Bringing out new voters will also be a key to Magyar’s political future. The fact that overall participation in the typically low-turnout EU parliamentary election rose by nearly 16% between 2019 and this year suggests he may be able to generate the interest to do so.

At this point, it is difficult to predict much. Magyar is brand new on the scene and has no track record to judge him by. It may in fact be his greatest asset, allowing him to be a blank slate for hopes of political change. The fact that Tisza now has representatives in EU and municipal governments will change this.

As surprising as Tisza’s rise was, Fidesz’s underperformance should not be overstated. Fidesz won the third-highest percentage of the voter share of any winning party in the EU parliamentary elections. In the local elections in left-leaning Budapest, which makes up approximately a third of Hungary’s population, an independent candidate backed by Fidesz at the last moment came within 0.1% of unseating the incumbent green mayor. Fidesz also managed to hold on to most of its regional municipal governments in Budapest and around the country. And while Fidesz’s support dropped proportionally, it succeeded in turning out its voters, increasing its total votes from 1.8 million in 2019 to 2.1 million. And Fidesz managed to accomplish all of this in a midterm election when voters are more likely to vent their frustrations with the status quo.

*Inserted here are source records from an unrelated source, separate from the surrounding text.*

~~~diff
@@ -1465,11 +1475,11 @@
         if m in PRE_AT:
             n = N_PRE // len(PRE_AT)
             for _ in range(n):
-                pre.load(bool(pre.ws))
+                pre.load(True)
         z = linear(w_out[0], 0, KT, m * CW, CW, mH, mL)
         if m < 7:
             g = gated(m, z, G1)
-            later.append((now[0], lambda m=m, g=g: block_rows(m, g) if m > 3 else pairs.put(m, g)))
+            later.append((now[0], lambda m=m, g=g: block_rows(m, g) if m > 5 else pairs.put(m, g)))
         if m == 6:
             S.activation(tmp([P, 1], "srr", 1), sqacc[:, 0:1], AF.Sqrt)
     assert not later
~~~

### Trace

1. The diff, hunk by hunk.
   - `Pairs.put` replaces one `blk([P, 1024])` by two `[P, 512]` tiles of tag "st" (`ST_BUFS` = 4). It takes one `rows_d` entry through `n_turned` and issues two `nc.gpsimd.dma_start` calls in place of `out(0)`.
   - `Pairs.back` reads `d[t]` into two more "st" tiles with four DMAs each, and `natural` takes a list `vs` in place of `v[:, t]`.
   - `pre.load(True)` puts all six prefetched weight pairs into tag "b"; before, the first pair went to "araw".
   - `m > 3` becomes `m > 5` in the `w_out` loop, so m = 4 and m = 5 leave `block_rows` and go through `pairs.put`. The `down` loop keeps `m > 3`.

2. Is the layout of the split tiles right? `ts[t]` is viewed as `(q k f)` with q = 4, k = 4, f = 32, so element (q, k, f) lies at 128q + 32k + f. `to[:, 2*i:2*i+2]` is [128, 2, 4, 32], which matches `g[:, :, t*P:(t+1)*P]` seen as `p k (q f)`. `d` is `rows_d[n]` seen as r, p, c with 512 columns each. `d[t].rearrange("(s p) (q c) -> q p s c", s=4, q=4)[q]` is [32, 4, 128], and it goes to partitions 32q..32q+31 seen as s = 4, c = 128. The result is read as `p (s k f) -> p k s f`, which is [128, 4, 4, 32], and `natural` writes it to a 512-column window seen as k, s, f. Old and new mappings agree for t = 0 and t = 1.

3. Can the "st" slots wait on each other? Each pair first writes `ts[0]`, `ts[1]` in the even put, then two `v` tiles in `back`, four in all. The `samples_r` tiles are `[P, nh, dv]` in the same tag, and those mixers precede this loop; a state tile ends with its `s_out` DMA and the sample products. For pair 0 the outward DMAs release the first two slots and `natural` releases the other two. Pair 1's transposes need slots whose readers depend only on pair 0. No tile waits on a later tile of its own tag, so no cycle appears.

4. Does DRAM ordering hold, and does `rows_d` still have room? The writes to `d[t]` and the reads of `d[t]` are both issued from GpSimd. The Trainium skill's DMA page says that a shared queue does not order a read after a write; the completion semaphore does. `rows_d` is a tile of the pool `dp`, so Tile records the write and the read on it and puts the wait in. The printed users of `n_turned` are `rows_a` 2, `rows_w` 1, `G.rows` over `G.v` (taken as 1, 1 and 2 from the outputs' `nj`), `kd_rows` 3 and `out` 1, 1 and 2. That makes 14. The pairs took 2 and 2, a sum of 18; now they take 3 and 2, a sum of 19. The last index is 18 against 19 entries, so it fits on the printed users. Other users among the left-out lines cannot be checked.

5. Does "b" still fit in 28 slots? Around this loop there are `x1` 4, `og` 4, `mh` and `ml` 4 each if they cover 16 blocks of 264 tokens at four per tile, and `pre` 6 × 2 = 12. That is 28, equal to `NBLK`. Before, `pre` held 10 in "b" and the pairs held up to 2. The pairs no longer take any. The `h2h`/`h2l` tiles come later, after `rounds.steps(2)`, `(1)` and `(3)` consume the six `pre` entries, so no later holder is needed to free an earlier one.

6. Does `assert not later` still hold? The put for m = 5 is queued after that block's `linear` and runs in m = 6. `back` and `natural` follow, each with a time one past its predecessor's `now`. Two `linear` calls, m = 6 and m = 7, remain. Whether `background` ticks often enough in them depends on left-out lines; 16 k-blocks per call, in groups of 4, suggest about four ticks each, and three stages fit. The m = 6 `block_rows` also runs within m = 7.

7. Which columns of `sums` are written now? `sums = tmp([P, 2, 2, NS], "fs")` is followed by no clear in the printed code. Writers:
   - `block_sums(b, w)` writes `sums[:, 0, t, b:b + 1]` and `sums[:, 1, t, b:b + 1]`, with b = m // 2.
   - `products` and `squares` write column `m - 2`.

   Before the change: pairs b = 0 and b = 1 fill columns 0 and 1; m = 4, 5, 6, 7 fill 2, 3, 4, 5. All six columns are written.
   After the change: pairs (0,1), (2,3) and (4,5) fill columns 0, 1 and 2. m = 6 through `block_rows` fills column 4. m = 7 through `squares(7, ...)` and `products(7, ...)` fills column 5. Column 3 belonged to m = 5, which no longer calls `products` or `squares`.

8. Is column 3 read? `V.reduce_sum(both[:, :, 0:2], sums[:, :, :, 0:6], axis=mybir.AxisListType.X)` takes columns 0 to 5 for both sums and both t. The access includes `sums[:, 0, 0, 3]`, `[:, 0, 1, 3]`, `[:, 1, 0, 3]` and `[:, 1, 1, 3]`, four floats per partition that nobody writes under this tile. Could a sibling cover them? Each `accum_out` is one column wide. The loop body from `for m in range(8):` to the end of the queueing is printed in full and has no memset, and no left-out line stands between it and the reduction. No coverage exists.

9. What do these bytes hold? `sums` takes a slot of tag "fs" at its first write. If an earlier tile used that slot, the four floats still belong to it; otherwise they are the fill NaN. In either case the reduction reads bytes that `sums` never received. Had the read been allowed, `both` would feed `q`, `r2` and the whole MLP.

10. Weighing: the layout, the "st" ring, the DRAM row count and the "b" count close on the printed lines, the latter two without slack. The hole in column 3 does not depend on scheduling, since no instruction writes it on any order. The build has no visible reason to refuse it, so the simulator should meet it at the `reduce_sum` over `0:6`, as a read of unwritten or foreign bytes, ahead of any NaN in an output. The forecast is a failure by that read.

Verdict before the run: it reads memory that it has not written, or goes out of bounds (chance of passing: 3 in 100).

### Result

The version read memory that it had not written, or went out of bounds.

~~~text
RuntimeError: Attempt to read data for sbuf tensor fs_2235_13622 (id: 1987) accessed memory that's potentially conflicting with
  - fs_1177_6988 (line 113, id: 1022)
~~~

Hungary was a forerunner on the trend of “right-wing populism” that has—and apparently continues to—sweep the West. Fidesz’s 2010s rise preceded Brexit and Donald Trump. If its success signaled winds of change then, its signs of stumbling are worth paying attention to now. Whether Tisza will turn out to be a flash in the pan or the beginning of a seismic shift in Europe’s most right-leaning country likely depends most on Viktor Orban. His successful leadership that so many conservatives throughout the West have come to admire will be put to its biggest test.